Asking here because I don't really know of a better place. Does anybody involved in deep learning have any use cases other than image-based use cases where deep learning has been a measurably better option than other techniqes?

I don't do any image-related tasks, but I use machine learning extensively and have never been able to successfully break away from my big three of Naive-Bayes, SVMs, and Random Forests. I've tried some of the more established deep learning techniques (LeNet,RBM,etc), but can't seem to find anything that works better than one of those three. Is deep learning an exclusively image-related technique?

teraflop · on Aug 6, 2015

You can think of deep learning as a way to automate feature extraction on very high-dimensional data, where the features are complex enough that they're difficult or impossible to specify by hand. This includes things like:

- objects in an image/video

- phonemes in raw audio

- events in multidimensional time series

- grammatical/semantic structures in unstructured text

- strategic features in a board game position (e.g. Go)

These kinds of inputs are difficult to handle with traditional ML techniques. But if your data already looks more like rows in a table, with simple, semantically meaningful features, deep learning isn't likely to buy you that much.

obastani · on Aug 6, 2015

My understanding is that deep learning has the largest benefit with perceptual data (e.g., images, speech, and to a lesser extent natural language and control). The driving force behind deep learning is the ability to "compress" data by learning hierarchical representations. For example, your images of cats and dogs are very high dimensional and encode a lot of redundant information, making them especially suitable for such compression.
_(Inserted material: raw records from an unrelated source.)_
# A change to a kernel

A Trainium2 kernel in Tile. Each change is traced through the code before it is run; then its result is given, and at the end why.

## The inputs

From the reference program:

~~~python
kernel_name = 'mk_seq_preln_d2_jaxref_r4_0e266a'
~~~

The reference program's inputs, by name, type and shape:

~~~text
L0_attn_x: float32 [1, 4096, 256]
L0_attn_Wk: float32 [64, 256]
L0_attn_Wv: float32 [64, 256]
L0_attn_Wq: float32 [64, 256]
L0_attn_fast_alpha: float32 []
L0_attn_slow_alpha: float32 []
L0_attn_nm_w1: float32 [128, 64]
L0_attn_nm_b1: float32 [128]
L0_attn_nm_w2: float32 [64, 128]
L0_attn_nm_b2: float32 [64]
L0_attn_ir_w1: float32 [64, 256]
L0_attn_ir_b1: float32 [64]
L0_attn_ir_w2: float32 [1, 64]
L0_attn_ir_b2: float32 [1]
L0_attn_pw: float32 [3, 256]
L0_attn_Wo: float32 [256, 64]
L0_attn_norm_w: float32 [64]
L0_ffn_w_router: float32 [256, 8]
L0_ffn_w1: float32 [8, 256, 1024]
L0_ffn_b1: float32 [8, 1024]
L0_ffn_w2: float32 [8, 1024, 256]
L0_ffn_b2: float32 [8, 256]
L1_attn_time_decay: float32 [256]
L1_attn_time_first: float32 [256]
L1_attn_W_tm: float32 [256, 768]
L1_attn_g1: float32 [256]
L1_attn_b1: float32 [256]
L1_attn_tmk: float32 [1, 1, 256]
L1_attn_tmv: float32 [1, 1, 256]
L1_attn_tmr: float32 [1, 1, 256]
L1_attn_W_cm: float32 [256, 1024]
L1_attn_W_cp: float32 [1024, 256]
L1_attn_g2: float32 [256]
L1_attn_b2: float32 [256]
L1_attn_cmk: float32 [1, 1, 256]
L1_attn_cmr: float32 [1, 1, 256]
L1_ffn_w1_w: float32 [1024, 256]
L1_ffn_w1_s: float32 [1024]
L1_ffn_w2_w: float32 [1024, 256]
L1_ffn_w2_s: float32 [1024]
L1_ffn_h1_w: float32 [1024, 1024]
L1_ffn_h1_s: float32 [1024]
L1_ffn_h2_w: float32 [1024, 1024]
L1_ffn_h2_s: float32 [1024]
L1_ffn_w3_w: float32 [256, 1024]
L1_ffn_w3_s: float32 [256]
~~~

On the other hand, deep nets probably won't outperform more traditional machine learning algorithms on less high dimensional, uncompressed data. This problem is exacerbated by the amount of tuning needed by deep nets. Architectures have been fine tuned for common data types such as images and speech, but if the dataset doesn't fall into one of these categories, you have to tune the algorithms yourself.

blueyes · on Aug 6, 2015

Deep learning is setting new records in accuracy for most major data types including sound, video, etc. Neural networks like word2vec are useful for text analysis.

These links may be helpful: http://deeplearning4j.org/accuracy.html http://deeplearning4j.org/use_cases.html http://deeplearning4j.org/word2vec.html

platz · on Aug 6, 2015

Deep Learning Tips from the Road | SciPy 2015 | Kyle Kastner https://www.youtube.com/watch?v=TBBtOeY2Q78

billconan · on Aug 6, 2015

it is good at voice recognition too and machine translation and recently applied to robotics.

My experience is that dl method is not as smart as a real human. you can't simply put data in and wait.

the trainer has to understand the data first. and then he needs to choose the best model for the data. sometimes it is black magic. sometimes you need to do many experiments, and in the end, you can't explain why this or that gives the best result. lots of manual work is involved.

but I should say I'm not that experienced with dl.

T-A · on Aug 6, 2015

Discussion of a recent review here (you may want to check out the links): https://news.ycombinator.com/item?id=9613810

taimur38 · on Aug 6, 2015

summary: http://www.businessinsider.com/google-tests-new-artificial-i...

paper (worth reading): http://arxiv.org/pdf/1506.05869v2.pdf

kastnerkyle · on Aug 6, 2015

The literature is mostly image based, but as other users have said voice, text, and video have also seen substantial gains. It has also been used to great effect for taxi destination prediction (heterogenous information) [1], drug discovery [2], and general operations on graphs [3].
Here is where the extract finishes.